Yasuhisa Munakata, a postdoctoral fellow in the College of Biological Sciences, has received a grant to study how egg cells in the ovary change over time. “Our goal is to understand female reproductive aging, and why fertility rapidly declines starting in the mid-30s,” says Satoshi Namekawa, a professor of Microbiology and Molecular Genetics, in whose lab Munakata works.

The grant from the Global Consortium for Reproductive Longevity and Equity (GCRLE) was announced in June. It will provide $200,000 in funding, spread over two years. With it, Munakata will examine a little-known aspect of reproductive biology: the way an egg cell stops growing and enters a holding pattern, right around the time a female is born. At this point, the cell’s DNA is packaged with a matrix of specialized proteins – leaving it primed for the crucial moment, decades later, when the egg is fertilized and begins growing into an embryo.

“We don’t know how these cells are maintained for decades,” says Namekawa. “We want to know the secret of this mechanism.” He and Munakata believe that gradual changes in the way the DNA is stored could lead to a loss of fertility as women age. If so, their research could pave the way for improved treatment and diagnosis of fertility problems.

Keeping DNA untangled and organized

By the time a human female is born, her developing ovaries already contain all of the egg cells, or “oocytes,” that she will ovulate over the course of her reproductive life. Each one contains a mass of thread-like DNA — akin to 400 miles of yarn. To keep it from devolving into a tangle, the DNA is wrapped around a series of protein spools, called nucleosomes.
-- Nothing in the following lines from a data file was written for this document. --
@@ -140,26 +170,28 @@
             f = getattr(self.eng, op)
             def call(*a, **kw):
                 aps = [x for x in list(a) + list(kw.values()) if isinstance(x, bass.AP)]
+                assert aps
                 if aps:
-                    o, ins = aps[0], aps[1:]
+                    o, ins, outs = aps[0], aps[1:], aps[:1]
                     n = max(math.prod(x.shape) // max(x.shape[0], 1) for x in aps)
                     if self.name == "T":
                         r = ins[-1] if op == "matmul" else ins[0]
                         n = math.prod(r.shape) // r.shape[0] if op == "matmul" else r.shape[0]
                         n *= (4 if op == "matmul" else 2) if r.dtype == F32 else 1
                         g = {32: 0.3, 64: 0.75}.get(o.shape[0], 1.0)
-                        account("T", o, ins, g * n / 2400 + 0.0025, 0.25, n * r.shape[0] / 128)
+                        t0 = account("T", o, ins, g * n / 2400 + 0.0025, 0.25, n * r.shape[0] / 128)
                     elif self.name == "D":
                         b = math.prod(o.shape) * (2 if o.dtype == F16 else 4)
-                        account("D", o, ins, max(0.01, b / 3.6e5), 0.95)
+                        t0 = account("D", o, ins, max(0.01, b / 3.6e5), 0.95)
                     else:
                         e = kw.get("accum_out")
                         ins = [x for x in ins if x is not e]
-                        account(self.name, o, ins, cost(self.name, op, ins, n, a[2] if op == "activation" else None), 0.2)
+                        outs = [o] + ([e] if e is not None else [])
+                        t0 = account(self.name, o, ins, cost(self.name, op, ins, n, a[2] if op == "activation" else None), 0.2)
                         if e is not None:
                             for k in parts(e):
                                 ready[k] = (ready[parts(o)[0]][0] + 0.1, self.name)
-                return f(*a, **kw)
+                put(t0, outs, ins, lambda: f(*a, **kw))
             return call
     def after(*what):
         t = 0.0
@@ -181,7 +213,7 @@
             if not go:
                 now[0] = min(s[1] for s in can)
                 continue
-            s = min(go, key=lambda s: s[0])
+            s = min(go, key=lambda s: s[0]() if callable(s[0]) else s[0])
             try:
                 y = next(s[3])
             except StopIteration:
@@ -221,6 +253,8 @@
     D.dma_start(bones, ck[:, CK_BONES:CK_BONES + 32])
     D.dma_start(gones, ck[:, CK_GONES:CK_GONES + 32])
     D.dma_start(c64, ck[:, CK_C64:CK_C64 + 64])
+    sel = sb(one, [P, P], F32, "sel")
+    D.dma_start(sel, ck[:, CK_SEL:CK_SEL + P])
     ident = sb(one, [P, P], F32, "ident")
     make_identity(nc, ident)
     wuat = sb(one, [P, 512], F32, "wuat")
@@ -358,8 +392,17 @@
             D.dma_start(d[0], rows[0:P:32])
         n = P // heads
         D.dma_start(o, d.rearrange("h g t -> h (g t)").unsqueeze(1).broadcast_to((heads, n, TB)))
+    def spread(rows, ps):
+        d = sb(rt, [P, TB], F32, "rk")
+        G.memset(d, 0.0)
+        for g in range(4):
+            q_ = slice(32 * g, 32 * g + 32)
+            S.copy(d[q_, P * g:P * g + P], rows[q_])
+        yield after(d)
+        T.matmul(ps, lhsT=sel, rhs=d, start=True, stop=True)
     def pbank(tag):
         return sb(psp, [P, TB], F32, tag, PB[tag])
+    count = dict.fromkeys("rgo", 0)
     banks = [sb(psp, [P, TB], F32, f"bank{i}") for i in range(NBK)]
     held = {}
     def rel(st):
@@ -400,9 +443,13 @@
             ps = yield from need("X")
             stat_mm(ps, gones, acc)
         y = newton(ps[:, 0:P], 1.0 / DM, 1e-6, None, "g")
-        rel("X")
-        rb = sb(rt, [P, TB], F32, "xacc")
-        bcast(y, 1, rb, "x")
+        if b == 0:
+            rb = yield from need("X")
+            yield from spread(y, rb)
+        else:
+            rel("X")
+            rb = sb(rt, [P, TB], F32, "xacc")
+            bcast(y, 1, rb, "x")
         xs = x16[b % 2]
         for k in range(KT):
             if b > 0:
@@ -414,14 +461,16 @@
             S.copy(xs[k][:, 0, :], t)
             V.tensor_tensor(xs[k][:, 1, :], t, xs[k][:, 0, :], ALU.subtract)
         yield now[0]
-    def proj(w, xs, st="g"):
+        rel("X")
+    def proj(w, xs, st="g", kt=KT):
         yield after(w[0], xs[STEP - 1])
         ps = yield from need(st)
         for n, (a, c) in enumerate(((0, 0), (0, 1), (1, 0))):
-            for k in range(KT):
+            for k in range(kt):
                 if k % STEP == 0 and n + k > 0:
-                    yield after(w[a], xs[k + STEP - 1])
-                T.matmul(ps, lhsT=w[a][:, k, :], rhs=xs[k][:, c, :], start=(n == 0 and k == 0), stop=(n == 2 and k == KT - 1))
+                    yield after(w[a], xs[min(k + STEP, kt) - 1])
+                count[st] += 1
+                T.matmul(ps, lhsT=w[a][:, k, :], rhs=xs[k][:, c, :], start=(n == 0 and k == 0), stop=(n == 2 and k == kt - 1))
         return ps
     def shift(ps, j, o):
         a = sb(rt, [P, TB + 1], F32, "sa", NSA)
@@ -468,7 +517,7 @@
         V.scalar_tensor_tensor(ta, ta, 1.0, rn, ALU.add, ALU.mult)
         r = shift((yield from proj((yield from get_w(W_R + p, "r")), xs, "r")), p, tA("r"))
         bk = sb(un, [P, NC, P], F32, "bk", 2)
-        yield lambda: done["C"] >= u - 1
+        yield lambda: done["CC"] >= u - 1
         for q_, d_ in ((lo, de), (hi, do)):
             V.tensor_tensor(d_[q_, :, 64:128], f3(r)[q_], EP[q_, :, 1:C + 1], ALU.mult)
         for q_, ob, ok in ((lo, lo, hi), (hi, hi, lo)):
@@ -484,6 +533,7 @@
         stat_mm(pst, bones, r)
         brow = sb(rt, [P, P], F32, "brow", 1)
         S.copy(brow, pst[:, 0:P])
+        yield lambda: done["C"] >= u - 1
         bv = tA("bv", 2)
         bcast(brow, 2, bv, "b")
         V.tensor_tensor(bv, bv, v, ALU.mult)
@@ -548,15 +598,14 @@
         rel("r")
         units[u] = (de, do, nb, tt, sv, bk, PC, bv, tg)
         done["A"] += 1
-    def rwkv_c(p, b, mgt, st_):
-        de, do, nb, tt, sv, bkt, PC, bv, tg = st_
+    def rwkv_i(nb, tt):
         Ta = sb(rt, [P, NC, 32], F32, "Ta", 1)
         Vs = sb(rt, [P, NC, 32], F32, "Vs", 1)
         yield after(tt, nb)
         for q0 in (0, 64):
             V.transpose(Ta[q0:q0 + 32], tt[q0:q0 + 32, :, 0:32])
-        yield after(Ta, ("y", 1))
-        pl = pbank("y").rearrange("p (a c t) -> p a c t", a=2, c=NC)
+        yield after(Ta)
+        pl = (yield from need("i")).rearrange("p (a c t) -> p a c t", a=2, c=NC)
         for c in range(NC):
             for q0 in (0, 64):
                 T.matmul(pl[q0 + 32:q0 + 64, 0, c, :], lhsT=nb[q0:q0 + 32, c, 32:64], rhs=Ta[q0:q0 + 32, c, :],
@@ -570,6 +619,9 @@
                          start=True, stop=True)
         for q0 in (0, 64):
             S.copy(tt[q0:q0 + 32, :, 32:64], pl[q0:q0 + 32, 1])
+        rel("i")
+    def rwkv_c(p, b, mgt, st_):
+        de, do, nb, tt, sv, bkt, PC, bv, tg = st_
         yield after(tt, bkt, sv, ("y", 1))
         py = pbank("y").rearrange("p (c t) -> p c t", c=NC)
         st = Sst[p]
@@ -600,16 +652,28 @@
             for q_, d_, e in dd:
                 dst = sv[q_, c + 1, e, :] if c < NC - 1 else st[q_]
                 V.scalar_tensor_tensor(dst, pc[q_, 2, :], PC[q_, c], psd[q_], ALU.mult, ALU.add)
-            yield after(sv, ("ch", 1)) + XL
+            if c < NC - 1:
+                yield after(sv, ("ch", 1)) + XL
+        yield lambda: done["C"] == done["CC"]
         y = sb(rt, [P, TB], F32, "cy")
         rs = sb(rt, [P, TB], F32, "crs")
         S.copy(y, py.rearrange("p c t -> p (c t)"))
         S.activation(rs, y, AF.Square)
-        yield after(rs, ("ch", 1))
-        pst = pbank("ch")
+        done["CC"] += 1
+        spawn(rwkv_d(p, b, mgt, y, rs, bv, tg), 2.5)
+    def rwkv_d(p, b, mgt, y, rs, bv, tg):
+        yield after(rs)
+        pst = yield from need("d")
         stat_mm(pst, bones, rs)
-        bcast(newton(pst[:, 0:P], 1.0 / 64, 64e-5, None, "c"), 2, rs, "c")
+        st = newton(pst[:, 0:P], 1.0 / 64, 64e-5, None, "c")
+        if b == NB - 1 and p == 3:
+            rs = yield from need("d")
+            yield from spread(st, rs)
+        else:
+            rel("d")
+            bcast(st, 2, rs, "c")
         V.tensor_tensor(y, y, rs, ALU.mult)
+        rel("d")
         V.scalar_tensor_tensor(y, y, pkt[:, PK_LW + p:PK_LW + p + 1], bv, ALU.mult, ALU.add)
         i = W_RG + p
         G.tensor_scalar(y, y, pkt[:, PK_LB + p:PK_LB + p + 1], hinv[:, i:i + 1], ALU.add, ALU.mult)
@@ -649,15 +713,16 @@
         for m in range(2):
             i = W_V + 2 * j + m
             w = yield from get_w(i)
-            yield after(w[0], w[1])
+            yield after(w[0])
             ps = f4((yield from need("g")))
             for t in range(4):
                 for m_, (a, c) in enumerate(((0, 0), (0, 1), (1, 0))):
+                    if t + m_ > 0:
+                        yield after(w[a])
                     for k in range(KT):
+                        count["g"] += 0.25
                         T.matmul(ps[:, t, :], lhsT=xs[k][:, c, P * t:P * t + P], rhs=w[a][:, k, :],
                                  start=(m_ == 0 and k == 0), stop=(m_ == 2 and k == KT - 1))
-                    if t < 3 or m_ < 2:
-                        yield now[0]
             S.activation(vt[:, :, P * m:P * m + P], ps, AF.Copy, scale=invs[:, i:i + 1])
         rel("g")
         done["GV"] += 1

The DNA in a human oocyte encompasses some 15 million nucleosomes — wrapping twice around each one — forming an organized structure called chromatin.
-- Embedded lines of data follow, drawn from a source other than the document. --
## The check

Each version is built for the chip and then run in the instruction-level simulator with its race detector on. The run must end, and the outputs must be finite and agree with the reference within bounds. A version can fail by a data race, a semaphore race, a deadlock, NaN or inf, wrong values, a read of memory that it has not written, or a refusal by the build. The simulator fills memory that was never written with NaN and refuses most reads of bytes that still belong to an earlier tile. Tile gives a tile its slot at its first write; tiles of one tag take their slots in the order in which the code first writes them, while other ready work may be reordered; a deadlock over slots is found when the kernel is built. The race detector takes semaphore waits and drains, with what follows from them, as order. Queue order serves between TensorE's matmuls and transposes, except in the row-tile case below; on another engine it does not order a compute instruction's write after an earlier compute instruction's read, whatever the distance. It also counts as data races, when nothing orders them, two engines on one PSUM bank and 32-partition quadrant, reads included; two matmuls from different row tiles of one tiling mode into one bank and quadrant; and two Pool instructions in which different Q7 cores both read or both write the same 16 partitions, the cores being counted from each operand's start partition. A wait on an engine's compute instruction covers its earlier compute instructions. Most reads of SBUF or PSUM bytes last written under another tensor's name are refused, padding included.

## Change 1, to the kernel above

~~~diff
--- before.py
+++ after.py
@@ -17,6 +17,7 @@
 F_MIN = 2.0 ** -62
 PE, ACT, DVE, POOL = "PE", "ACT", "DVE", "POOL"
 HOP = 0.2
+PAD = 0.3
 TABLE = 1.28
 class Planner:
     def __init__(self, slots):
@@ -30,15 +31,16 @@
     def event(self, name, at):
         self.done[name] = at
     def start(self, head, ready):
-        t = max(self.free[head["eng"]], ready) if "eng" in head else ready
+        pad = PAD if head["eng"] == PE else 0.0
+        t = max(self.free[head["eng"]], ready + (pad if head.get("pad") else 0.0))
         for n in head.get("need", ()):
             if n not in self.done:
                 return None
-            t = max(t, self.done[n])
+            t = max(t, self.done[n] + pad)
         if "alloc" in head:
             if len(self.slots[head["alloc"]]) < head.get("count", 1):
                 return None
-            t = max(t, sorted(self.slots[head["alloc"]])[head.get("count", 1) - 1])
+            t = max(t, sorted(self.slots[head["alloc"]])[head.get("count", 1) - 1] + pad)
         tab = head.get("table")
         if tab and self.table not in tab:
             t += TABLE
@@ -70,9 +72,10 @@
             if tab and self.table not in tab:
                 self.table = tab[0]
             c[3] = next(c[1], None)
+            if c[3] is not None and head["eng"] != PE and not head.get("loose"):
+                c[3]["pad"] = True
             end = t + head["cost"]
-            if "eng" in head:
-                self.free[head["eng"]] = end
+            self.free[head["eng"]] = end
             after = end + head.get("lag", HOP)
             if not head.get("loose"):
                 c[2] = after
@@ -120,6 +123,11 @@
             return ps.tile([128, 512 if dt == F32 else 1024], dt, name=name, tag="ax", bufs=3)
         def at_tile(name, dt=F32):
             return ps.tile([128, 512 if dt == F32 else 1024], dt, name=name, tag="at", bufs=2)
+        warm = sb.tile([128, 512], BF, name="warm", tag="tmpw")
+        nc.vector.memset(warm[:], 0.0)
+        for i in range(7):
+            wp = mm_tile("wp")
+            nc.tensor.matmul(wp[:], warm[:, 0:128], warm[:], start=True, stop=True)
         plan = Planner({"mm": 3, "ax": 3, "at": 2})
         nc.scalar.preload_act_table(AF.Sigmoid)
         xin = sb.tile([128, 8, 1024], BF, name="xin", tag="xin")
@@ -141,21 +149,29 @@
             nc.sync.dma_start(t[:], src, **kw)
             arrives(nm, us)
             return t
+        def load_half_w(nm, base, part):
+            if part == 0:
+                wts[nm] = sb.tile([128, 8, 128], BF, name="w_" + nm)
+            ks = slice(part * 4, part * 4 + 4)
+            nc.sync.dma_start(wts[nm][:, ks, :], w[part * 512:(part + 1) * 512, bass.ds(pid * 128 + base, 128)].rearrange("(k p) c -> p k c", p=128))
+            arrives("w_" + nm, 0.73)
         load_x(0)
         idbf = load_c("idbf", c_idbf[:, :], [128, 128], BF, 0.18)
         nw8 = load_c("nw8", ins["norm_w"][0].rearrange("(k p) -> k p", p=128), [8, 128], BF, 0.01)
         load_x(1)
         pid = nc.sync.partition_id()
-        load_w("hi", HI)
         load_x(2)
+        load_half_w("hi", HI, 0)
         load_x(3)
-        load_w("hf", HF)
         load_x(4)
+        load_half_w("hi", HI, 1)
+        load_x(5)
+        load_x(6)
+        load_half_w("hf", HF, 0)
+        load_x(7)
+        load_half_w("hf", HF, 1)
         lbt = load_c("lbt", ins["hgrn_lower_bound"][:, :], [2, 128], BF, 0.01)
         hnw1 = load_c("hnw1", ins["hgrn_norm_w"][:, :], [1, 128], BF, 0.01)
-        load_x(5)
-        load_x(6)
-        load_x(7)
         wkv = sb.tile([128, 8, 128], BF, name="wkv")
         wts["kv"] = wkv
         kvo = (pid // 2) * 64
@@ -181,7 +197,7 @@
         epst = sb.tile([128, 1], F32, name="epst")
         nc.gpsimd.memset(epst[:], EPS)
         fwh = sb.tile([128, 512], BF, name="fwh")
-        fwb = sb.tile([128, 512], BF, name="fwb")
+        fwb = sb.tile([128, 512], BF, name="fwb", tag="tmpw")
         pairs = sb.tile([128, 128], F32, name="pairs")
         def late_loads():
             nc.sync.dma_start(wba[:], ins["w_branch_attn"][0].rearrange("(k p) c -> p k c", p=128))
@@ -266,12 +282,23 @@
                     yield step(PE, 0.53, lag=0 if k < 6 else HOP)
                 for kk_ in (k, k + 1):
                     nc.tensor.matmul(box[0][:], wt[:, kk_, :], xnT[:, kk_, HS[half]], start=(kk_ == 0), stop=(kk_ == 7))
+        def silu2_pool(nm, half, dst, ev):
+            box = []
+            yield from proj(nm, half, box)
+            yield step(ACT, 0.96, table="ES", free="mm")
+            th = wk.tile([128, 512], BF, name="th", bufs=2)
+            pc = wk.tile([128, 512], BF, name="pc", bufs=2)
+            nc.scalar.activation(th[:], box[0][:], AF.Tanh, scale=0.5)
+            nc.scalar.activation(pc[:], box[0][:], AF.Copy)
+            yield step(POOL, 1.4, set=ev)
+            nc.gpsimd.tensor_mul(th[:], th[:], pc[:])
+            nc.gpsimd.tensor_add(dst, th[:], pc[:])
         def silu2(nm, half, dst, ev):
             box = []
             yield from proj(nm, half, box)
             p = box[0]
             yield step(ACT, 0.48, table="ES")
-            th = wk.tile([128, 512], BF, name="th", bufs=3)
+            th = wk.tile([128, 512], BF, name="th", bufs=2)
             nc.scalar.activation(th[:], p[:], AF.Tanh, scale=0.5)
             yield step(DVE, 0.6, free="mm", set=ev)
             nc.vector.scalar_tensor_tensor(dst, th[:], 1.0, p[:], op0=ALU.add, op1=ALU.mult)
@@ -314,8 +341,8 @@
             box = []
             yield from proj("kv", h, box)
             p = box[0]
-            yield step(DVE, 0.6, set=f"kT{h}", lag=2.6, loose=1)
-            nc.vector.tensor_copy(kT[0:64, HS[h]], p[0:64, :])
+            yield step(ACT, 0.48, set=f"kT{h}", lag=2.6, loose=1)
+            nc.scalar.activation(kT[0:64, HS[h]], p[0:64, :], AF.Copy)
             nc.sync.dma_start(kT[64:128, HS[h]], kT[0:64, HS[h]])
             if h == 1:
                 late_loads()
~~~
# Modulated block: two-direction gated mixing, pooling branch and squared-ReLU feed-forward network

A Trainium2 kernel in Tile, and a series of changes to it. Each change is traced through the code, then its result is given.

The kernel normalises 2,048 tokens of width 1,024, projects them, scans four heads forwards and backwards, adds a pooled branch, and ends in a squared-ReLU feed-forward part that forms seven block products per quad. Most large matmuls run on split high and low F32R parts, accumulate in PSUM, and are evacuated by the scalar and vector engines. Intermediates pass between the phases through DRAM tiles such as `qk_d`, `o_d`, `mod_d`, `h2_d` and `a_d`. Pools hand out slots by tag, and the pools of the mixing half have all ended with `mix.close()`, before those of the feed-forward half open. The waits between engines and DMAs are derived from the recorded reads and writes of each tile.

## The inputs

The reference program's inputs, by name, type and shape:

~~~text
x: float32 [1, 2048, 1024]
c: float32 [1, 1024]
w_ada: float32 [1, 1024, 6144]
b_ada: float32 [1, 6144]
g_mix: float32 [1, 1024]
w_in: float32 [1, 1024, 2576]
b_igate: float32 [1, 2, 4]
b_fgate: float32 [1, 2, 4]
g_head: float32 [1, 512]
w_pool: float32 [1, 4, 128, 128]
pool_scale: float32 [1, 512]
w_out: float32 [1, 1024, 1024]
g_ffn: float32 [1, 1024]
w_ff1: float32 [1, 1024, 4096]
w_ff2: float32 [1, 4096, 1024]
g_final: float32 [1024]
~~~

“The organization of chromatin influences which genes can be expressed,” says Namekawa. That’s because the specific locations of the spools, and the spacing between them, determines which stretches of DNA can be accessed by molecules called transcription factors, which latch onto genes and turn them on. Large protein machines, called chromatin remodelers, can shift the positions of spools up and down the DNA thread, thereby facilitating the expression — or silencing — of thousands of genes.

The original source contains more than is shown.